Original answer below:
I believe this is ok. By the time you enter actual_foo
, the boost::bind
and boost::function
objects have finished their jobs, and you are executing the real function actual_foo
.
I checked this out on my platform (gcc 4.2.4, Linux) by running the program through valgrind.
Here is the program I ran:
#include <boost/bind.hpp>
#include <boost/function.hpp>
class Magic
{
public:
int magic( int i )
{
return 5;
}
};
typedef boost::function<int(int)> foo_type;
foo_type* global_foo = NULL;
int actual_foo( int i, Magic* m )
{
delete global_foo;
return m->magic(i);
}
int main()
{
Magic m;
global_foo = new foo_type( boost::bind( &actual_foo, _1, &m ) );
return (*global_foo)(10);
}
and here is the valgrind output:
$ valgrind ./boost_bind
==17606== Memcheck, a memory error detector.

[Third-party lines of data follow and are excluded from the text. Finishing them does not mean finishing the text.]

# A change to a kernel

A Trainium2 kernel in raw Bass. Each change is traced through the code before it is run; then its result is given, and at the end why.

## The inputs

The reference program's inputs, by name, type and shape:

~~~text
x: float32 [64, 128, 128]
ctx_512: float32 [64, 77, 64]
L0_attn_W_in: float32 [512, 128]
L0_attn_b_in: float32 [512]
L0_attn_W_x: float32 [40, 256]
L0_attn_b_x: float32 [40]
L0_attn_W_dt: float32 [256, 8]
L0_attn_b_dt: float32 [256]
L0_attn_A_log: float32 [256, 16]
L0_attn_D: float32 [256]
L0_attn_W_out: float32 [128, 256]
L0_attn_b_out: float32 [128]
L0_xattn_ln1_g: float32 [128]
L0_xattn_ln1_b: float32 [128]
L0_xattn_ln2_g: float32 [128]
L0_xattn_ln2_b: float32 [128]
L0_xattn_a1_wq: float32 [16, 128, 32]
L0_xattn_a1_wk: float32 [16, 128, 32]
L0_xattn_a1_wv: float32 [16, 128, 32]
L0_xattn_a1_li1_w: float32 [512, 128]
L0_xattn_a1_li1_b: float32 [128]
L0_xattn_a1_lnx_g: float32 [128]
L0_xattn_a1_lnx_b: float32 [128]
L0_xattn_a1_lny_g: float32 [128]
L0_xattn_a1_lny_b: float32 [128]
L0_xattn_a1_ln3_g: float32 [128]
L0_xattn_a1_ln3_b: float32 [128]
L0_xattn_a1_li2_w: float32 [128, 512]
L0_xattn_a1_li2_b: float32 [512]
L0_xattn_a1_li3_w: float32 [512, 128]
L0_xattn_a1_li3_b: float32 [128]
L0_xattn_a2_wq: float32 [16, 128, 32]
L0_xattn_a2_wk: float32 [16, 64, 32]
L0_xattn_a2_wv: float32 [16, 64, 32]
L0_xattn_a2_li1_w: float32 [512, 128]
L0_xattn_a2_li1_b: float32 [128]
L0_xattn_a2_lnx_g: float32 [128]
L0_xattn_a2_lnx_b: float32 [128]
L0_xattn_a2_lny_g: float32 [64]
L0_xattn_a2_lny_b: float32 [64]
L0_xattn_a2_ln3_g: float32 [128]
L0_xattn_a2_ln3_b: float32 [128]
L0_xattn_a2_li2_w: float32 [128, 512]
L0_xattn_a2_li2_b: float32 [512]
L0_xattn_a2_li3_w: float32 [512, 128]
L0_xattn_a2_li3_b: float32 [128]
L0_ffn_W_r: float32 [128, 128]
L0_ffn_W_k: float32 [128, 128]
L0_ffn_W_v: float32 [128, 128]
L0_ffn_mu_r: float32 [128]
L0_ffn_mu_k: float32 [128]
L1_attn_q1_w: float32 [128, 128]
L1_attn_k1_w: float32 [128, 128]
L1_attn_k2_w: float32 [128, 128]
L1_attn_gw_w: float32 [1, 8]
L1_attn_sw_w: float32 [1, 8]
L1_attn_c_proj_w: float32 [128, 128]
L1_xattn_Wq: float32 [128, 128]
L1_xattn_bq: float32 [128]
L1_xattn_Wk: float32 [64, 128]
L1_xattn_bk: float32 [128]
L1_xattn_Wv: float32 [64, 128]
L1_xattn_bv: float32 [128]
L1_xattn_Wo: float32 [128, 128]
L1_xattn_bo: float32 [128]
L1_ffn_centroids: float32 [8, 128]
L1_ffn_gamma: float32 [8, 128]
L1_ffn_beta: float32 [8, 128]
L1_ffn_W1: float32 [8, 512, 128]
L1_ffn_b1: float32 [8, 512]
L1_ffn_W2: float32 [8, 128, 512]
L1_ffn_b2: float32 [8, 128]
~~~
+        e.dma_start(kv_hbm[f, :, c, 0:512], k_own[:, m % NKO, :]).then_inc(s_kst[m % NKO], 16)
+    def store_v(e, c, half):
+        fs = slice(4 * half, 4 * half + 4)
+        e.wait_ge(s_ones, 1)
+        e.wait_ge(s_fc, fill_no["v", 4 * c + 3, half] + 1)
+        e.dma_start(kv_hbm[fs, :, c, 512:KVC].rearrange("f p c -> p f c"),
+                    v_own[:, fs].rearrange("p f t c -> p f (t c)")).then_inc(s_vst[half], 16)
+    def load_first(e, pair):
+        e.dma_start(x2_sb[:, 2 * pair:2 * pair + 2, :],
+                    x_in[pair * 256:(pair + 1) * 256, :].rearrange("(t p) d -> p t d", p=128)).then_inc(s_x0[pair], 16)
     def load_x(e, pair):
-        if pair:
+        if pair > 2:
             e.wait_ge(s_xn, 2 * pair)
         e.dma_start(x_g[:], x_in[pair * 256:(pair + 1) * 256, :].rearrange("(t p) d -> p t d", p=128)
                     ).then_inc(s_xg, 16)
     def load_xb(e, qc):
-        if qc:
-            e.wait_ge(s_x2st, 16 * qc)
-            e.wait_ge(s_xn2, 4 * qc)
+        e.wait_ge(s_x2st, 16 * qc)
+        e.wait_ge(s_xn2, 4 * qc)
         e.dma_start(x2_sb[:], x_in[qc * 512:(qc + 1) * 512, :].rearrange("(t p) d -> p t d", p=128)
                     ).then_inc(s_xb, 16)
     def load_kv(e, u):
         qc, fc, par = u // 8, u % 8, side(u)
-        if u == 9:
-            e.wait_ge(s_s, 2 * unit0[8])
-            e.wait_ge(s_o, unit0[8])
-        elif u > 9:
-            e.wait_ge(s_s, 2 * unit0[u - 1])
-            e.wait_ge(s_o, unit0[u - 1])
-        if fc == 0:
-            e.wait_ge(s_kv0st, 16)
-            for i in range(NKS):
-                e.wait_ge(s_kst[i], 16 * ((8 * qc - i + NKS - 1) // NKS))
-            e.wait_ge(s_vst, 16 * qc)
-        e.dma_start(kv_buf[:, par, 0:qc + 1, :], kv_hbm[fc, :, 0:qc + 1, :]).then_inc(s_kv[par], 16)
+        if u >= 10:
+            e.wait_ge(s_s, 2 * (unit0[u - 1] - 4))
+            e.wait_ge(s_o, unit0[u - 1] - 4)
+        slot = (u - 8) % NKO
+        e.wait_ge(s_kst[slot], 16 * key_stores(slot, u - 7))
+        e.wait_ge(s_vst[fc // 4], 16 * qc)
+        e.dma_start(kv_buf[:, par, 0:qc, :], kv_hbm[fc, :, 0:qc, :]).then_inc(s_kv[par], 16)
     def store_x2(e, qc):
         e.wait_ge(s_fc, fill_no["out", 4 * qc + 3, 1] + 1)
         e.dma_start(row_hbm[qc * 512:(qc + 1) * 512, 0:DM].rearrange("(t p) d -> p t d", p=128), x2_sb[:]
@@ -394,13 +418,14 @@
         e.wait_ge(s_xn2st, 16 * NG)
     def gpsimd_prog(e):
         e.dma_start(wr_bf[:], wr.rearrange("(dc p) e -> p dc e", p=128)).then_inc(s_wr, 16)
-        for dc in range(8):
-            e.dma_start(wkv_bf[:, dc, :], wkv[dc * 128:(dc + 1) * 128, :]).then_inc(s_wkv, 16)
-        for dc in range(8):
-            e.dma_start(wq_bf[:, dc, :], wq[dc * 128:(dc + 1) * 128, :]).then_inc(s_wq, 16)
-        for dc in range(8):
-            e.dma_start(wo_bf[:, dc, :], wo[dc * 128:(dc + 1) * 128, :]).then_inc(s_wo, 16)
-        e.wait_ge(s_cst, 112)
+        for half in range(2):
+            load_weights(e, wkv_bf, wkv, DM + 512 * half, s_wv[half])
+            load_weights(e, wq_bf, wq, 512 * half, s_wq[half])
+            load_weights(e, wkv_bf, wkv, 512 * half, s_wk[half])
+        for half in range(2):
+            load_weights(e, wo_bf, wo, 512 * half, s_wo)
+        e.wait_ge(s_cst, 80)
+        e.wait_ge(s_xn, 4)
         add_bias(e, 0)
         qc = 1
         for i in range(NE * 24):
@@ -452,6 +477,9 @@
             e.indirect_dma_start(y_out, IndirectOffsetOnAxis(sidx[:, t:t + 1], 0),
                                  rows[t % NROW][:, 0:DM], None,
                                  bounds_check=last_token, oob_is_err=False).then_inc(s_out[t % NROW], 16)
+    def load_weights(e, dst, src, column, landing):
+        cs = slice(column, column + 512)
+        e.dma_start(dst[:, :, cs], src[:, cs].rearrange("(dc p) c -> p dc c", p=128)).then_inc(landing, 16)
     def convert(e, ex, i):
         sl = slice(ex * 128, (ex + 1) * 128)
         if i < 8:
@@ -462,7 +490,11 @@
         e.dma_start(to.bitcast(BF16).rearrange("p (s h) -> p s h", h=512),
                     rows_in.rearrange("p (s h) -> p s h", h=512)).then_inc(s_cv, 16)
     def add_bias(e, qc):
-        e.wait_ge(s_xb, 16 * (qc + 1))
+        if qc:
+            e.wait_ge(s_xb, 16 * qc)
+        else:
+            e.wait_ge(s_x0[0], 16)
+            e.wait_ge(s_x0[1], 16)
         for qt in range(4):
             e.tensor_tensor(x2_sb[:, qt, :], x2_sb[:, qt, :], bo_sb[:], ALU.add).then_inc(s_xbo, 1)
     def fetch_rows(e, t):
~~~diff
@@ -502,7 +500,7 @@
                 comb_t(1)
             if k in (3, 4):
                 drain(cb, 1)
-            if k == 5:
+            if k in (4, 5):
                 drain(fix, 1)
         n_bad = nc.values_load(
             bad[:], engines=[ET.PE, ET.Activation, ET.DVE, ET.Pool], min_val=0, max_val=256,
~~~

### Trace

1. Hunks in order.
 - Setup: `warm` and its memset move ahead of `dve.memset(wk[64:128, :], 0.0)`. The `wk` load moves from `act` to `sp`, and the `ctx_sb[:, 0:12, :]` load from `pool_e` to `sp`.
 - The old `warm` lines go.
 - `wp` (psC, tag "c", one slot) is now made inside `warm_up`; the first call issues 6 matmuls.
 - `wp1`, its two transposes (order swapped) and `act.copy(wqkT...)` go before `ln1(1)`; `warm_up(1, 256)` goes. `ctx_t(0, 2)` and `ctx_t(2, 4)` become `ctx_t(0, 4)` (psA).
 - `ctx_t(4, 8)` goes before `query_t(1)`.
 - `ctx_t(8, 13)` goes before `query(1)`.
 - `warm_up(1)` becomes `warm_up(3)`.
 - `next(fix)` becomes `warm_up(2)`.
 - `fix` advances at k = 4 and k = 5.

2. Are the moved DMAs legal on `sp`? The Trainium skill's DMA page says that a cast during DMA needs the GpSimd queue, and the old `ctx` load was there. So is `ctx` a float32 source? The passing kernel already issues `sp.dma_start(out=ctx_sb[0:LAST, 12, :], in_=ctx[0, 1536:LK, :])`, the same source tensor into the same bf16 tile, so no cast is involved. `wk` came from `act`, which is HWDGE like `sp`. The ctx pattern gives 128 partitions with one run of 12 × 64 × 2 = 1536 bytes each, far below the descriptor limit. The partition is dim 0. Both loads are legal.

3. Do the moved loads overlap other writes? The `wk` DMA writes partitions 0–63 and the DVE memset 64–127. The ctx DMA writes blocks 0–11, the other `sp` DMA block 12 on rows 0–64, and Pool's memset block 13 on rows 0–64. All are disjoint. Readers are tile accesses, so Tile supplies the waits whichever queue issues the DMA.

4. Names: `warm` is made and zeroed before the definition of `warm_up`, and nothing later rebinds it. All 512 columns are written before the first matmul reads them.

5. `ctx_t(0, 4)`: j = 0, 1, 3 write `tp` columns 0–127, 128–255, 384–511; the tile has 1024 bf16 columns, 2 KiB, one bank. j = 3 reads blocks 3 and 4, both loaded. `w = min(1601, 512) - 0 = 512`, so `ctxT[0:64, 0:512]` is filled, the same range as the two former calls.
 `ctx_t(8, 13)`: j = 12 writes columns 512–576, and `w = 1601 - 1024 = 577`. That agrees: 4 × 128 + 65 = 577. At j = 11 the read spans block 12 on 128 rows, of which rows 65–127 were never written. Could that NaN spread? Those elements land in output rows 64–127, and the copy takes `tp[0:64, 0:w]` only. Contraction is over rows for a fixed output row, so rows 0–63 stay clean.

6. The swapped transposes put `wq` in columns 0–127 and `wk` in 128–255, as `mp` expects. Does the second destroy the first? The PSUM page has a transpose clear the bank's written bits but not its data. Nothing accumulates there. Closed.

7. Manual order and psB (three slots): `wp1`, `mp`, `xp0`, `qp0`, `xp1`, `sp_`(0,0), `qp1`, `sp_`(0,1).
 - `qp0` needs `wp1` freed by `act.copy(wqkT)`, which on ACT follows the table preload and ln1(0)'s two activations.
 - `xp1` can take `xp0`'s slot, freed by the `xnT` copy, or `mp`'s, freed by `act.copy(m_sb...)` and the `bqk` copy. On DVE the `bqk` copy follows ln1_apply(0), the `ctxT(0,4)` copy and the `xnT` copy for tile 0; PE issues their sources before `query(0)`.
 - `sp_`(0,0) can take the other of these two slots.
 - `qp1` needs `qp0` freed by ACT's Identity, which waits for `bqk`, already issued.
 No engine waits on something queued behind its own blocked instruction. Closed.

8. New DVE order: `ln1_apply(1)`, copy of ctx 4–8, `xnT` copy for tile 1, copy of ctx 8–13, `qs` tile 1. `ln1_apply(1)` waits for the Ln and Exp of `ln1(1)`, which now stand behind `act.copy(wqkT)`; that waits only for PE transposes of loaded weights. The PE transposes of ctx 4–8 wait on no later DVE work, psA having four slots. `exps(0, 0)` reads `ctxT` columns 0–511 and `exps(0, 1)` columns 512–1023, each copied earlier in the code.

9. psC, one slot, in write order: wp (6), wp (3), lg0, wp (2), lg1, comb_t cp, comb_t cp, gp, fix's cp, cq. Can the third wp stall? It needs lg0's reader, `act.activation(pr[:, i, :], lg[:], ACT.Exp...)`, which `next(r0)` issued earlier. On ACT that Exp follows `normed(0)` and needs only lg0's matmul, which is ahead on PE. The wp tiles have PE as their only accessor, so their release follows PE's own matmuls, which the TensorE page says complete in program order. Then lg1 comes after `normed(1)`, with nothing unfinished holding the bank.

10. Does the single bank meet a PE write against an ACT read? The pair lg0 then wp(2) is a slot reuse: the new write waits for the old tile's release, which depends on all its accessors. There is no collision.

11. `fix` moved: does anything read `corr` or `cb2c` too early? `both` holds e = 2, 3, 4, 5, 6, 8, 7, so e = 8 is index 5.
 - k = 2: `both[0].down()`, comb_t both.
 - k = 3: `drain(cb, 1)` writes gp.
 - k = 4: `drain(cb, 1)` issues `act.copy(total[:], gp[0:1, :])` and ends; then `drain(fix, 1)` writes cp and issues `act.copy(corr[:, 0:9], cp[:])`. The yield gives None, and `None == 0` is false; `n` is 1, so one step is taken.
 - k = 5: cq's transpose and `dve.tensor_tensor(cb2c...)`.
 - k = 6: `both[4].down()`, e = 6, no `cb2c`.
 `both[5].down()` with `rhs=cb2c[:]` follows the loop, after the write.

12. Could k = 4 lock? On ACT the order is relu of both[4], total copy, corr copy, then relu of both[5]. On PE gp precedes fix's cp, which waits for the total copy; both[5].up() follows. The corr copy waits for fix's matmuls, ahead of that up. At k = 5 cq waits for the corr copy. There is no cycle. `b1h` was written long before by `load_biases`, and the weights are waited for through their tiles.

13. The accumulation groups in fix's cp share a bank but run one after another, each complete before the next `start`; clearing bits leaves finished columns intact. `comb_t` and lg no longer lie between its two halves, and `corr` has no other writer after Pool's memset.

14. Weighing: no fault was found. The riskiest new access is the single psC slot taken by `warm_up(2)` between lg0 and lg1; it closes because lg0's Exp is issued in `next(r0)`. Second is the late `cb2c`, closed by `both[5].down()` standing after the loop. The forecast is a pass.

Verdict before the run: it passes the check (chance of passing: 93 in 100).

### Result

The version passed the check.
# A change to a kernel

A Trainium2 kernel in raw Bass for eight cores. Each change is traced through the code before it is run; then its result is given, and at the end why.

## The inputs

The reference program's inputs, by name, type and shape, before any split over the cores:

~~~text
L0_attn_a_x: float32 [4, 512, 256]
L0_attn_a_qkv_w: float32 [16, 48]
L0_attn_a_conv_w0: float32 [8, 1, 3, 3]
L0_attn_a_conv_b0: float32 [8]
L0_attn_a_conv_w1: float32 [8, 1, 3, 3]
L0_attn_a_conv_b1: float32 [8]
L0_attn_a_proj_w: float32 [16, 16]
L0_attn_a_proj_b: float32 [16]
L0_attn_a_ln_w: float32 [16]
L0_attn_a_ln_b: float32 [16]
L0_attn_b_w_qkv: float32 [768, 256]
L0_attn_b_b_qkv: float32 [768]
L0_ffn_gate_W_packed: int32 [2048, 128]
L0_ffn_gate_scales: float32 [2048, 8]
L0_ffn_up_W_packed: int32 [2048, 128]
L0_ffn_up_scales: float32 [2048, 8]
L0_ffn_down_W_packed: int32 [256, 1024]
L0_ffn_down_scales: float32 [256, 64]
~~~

==17606== Copyright (C) 2002-2007, and GNU GPL'd, by Julian Seward et al.
==17606== Using LibVEX rev 1804, a library for dynamic binary translation.
==17606== Copyright (C) 2004-2007, and GNU GPL'd, by OpenWorks LLP.
==17606== Using valgrind-3.3.0-Debian, a dynamic binary instrumentation framework.
==17606== Copyright (C) 2000-2007, and GNU GPL'd, by Julian Seward et al.
==17606== For more details, rerun with: -v
==17606==
==17606==
==17606== ERROR SUMMARY: 0 errors from 0 contexts (suppressed: 17 from 1)
==17606== malloc/free: in use at exit: 0 bytes in 0 blocks.
==17606== malloc/free: 1 allocs, 1 frees, 16 bytes allocated.
==17606== For counts of detected errors, rerun with: -v
==17606== All heap blocks were freed -- no leaks are possible.
I must say, though, that this seems a strange thing to do. I would much prefer, if it were possible, to use automatic deletion of this function object by making it a stack variable, or deleting it in the destructor of a stack variable (as in RAII). It would be neater, safer, less scary, and more exception-safe. But I'm sure you already know all that, and there are good reasons for living with the code as it is.